David A. Grogan | CNBC

Warren Buffett is arguably the most celebrated investor of our generation, but he couldn’t have earned the title without Charlie Munger’s influence.

Munger, Berkshire Hathaway’s vice chairman who passed away Tuesday at the age of 99, was instrumental in directing a young Buffett into buying strong-brand quality companies instead of dirt-cheap failing names that he called “cigar butts.”

The blueprint Munger instilled in Buffett was simple: To buy a wonderful business at a fair price, not a fair business at a wonderful price. It became the reason that Berkshire managed to grow into an empire consisting of first-class businesses in insurance, railroad, retail, energy and manufacturing.

“It took Charlie Munger to break my cigar-butt habits and set the course for building a business that could combine huge size with satisfactory profits,” Buffett wrote in Berkshire’s the 50-year anniversary letter in 2014. “Charlie’s most important architectural feat was the design of today’s Berkshire.”

The “Oracle of Omaha” compared buying troubled companies at deep discounts to picking up a discarded cigar butt that had one puff remaining in it. “Though the stub might be ugly and soggy, the puff would be free. Once that momentary pleasure was enjoyed, however, no more could be expected,” he said.

Straightening Buffett out

Buffett studied under fabled father of value investing Benjamin Graham at Columbia University after World War II and developed an extraordinary knack for picking cheap stocks. He said Munger made him realize this cigar-butt investing strategy could only go so far, and if he wanted to expand Berkshire in a significant way, it wouldn’t be enough.

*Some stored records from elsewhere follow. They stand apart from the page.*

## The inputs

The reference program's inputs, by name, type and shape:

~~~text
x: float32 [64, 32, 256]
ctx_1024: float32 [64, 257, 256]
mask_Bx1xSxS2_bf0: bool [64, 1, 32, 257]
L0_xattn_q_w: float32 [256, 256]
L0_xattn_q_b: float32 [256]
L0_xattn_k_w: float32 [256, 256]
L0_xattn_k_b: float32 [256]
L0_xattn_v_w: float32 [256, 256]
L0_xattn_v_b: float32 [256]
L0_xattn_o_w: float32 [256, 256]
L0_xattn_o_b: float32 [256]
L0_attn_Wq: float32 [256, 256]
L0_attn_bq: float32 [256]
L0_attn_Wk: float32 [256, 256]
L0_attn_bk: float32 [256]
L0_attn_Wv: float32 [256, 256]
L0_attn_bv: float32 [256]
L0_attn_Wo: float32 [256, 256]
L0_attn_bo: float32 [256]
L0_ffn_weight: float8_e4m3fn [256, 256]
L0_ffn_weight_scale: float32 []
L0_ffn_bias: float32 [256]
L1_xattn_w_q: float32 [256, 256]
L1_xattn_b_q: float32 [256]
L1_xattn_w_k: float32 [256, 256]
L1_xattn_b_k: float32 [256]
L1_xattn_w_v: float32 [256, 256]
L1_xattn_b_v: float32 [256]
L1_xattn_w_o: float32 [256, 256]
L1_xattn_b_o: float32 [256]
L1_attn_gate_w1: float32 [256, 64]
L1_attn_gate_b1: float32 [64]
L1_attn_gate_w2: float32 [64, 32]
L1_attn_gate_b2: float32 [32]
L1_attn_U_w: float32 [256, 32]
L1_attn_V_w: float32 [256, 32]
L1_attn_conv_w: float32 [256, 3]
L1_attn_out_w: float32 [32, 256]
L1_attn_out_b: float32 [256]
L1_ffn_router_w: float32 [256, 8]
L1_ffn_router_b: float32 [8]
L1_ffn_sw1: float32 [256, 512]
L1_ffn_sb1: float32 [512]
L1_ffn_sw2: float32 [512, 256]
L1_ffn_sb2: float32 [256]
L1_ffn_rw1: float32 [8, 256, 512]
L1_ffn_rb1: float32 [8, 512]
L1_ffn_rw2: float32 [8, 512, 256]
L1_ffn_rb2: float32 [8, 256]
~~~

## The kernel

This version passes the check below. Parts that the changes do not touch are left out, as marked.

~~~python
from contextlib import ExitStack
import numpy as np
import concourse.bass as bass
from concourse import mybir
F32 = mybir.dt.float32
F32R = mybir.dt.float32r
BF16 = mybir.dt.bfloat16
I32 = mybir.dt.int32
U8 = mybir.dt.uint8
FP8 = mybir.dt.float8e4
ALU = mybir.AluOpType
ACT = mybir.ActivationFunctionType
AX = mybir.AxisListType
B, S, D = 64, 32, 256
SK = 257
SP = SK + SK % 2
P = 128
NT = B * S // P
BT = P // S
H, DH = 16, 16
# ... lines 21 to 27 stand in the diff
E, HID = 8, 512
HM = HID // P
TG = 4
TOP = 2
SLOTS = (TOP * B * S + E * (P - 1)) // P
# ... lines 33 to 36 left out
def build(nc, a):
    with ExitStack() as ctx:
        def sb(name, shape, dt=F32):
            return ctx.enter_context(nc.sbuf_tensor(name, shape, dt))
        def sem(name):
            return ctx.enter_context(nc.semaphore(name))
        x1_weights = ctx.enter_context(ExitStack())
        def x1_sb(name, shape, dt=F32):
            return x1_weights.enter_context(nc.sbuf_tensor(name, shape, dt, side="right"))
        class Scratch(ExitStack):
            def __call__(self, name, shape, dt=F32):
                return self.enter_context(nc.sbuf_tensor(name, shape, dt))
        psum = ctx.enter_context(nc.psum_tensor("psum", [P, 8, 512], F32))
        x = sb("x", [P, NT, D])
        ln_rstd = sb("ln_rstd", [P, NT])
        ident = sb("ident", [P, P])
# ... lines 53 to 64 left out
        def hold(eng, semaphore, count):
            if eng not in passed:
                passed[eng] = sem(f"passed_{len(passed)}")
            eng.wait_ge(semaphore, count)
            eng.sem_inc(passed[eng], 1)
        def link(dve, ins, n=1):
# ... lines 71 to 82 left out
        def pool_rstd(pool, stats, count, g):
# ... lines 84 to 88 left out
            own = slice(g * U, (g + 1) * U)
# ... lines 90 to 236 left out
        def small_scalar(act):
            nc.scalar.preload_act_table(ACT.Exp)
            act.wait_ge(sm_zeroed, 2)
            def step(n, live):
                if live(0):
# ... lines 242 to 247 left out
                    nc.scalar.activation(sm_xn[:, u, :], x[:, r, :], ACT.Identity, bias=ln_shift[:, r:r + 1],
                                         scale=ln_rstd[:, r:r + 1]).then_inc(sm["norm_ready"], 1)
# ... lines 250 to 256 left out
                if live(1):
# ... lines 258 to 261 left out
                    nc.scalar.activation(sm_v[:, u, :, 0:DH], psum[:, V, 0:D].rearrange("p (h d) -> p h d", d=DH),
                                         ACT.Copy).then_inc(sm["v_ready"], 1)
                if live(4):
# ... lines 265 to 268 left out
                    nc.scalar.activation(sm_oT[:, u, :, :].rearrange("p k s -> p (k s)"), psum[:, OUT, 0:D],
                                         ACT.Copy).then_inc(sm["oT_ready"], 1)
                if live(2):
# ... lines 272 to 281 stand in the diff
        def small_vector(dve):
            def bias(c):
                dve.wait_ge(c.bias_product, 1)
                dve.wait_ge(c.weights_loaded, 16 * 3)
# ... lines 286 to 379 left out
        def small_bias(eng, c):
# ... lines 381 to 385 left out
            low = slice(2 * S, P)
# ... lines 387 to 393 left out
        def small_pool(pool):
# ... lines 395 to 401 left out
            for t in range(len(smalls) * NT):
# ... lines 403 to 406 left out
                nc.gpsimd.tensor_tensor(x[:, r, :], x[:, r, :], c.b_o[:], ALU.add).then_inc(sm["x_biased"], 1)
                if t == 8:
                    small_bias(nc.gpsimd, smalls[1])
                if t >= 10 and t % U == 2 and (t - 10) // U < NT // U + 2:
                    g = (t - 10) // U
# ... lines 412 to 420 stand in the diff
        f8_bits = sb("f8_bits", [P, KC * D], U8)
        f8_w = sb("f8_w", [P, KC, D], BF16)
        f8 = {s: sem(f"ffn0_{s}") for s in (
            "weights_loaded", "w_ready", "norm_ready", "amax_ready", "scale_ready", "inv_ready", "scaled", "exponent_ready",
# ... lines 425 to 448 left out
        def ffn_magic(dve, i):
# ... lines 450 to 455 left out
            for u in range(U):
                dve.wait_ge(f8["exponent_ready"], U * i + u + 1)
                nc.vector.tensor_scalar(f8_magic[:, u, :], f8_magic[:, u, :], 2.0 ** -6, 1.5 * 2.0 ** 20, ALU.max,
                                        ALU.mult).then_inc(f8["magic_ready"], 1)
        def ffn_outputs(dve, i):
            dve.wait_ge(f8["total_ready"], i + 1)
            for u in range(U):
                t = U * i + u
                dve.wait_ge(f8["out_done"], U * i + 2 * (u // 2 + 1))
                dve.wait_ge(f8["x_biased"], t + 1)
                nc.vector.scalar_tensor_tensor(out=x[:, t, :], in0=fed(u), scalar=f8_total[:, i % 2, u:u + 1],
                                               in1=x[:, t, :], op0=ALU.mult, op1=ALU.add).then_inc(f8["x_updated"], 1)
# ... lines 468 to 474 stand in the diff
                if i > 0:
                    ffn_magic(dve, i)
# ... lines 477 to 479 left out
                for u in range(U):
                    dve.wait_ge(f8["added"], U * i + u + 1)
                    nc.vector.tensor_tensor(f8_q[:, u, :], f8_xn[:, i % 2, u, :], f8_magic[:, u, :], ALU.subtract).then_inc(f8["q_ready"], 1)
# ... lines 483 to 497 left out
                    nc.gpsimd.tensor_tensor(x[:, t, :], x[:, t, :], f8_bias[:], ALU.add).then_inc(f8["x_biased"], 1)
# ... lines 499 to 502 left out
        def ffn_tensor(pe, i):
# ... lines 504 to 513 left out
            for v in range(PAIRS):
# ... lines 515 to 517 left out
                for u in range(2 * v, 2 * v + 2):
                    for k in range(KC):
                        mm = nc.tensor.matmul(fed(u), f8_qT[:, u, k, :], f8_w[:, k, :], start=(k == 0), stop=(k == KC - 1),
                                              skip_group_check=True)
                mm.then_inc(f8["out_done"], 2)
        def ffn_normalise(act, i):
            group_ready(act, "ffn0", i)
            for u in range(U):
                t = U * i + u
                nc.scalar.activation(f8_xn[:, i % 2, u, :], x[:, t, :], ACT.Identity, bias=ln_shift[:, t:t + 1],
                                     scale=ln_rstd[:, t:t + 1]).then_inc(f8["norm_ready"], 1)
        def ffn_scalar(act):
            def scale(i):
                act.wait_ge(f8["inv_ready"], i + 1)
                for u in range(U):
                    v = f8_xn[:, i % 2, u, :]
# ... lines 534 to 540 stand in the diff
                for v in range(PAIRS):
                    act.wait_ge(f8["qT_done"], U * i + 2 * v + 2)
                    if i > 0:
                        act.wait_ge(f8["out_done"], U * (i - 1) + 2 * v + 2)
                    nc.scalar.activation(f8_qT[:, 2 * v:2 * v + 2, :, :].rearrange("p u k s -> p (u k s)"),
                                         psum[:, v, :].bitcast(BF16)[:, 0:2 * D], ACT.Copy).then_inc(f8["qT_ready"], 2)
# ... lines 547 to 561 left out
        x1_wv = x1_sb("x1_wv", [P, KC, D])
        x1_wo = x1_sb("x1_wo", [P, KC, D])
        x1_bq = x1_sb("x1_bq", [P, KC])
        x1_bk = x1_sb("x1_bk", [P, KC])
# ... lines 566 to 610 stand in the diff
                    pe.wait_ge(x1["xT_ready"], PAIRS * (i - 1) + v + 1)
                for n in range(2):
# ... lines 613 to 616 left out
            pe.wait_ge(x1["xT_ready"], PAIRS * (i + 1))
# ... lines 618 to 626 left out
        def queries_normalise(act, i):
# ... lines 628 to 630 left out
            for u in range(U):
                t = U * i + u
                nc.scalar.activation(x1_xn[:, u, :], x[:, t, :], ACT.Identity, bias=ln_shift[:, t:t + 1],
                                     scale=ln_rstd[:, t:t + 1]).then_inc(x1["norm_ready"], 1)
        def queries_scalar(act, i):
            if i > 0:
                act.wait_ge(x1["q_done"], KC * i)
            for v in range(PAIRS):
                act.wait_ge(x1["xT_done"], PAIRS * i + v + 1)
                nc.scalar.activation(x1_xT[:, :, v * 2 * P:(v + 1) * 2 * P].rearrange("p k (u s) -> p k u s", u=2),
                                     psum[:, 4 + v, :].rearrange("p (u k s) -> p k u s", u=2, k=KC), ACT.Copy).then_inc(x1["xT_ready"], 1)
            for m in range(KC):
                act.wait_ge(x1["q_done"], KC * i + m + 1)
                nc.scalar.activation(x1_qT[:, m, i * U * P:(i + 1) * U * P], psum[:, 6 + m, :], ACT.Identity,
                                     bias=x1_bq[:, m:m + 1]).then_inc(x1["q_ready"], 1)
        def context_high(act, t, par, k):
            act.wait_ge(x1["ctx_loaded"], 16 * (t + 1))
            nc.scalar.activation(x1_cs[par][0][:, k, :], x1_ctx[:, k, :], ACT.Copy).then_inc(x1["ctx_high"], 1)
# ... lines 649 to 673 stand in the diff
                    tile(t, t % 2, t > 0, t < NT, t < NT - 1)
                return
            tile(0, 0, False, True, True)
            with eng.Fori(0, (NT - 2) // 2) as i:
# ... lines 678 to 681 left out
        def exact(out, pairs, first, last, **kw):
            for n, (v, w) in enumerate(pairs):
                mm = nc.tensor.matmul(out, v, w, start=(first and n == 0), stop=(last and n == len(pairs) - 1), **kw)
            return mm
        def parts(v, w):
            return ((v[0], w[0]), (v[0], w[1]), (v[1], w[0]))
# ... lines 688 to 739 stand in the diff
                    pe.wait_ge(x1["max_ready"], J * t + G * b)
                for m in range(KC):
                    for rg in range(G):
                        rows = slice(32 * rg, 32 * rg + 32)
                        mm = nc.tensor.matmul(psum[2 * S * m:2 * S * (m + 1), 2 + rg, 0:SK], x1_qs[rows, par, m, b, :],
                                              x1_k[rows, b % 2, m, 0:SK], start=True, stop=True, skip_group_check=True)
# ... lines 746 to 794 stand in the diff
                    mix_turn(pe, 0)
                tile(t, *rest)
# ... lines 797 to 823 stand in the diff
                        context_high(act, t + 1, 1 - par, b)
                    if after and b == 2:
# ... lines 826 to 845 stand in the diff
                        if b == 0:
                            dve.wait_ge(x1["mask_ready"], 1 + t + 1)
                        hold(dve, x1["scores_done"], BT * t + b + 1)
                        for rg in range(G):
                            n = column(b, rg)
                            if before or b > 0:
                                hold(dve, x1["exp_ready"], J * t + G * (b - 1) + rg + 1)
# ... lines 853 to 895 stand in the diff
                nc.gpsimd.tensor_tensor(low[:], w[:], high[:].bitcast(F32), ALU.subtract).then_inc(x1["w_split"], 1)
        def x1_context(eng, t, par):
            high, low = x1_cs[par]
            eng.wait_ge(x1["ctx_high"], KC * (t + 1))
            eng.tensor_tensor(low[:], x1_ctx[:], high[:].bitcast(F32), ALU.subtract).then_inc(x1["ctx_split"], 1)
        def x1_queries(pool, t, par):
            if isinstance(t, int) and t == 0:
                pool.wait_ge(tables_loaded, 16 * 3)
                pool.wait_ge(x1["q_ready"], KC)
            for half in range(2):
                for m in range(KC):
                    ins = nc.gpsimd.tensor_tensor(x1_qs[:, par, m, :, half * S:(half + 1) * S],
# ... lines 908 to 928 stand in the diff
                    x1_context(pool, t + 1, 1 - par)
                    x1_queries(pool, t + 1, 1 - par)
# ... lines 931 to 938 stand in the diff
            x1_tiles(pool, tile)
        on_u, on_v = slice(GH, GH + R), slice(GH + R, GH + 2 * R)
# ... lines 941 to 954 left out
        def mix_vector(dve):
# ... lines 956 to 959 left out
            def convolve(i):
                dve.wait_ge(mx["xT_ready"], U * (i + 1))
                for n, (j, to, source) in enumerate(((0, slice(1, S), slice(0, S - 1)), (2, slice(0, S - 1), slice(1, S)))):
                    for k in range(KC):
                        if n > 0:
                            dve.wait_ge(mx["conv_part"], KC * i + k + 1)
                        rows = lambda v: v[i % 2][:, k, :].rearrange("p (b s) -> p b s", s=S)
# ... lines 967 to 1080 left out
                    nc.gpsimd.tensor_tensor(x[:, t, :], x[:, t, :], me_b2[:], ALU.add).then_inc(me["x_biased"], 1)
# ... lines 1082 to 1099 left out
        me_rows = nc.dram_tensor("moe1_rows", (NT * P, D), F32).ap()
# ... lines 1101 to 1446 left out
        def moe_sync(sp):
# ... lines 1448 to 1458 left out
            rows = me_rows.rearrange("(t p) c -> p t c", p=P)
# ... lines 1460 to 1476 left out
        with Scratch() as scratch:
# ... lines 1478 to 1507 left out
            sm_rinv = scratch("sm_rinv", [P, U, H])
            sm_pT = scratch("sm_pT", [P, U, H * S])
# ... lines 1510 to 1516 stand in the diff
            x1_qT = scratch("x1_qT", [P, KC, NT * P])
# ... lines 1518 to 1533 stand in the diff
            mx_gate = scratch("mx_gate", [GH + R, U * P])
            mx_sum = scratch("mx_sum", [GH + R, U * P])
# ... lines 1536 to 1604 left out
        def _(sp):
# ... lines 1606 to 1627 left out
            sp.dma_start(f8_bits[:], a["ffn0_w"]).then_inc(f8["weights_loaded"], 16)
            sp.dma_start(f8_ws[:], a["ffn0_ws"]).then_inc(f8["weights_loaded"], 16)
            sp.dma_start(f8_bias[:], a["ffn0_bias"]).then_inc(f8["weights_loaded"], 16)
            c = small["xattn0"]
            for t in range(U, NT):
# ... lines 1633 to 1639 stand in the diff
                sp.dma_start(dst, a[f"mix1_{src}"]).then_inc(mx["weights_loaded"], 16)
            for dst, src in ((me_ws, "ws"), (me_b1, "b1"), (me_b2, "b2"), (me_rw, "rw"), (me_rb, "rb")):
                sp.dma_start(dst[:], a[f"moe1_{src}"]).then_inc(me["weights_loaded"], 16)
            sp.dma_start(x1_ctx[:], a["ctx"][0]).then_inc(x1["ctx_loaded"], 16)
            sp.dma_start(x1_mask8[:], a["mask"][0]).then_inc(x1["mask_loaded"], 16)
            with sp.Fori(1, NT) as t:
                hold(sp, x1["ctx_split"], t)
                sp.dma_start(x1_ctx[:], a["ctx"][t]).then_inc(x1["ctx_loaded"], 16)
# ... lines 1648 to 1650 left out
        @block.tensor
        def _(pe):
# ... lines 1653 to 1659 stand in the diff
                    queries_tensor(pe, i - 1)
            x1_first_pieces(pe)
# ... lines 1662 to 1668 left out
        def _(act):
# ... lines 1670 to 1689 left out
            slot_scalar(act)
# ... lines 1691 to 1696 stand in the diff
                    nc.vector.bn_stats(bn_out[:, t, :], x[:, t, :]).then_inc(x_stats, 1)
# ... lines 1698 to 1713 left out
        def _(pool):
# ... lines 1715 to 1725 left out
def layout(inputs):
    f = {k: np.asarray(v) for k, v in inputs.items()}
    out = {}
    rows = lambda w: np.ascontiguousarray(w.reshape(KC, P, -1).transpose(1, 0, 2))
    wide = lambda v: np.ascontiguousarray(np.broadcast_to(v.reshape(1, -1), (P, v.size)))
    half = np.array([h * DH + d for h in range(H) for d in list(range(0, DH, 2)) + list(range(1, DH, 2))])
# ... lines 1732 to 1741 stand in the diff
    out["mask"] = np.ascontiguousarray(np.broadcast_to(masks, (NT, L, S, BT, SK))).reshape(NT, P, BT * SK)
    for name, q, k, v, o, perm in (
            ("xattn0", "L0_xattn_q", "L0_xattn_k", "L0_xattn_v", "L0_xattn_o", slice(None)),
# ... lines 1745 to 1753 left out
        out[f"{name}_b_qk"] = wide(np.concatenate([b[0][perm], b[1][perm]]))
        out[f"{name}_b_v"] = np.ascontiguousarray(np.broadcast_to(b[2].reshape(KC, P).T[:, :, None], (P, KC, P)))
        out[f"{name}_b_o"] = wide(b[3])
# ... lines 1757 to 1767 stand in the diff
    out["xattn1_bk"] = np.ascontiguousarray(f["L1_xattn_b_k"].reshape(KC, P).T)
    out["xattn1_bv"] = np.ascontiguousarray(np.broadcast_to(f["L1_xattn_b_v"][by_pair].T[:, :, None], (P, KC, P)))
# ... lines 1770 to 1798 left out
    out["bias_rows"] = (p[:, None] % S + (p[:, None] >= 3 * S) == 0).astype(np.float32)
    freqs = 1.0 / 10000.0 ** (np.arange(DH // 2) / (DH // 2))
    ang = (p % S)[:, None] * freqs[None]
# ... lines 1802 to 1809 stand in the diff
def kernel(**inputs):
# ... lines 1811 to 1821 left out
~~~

“He actually hit me over the head with a two by four from the idea of buying very so-so companies at very cheap prices, knowing that that was some small profit and looking for really wonderful businesses that we could buy at fair prices,” Buffett said in an interview.

As Munger put it at the 1998 Berkshire shareholder meeting: “It’s not that much fun to buy a business where you really hope this sucker liquidates before it goes broke.”

See’s Candies

While Buffett said there was not a strong line of demarcation where Berkshire went from cigar butts to wonderful companies, the deal to buy See’s Candies marked a significant step towards that direction.

In 1972, Munger convinced Buffett to sign off on Berkshire’s purchase of See’s Candies for $25 million even though the California candy maker had annual pretax earnings of only about $4 million.

It has since produced more than $2 billion in sales for Berkshire.

“Overall, we’ve kept moving in the direction of better and better companies, and now we’ve got a collection of wonderful companies, Buffett said.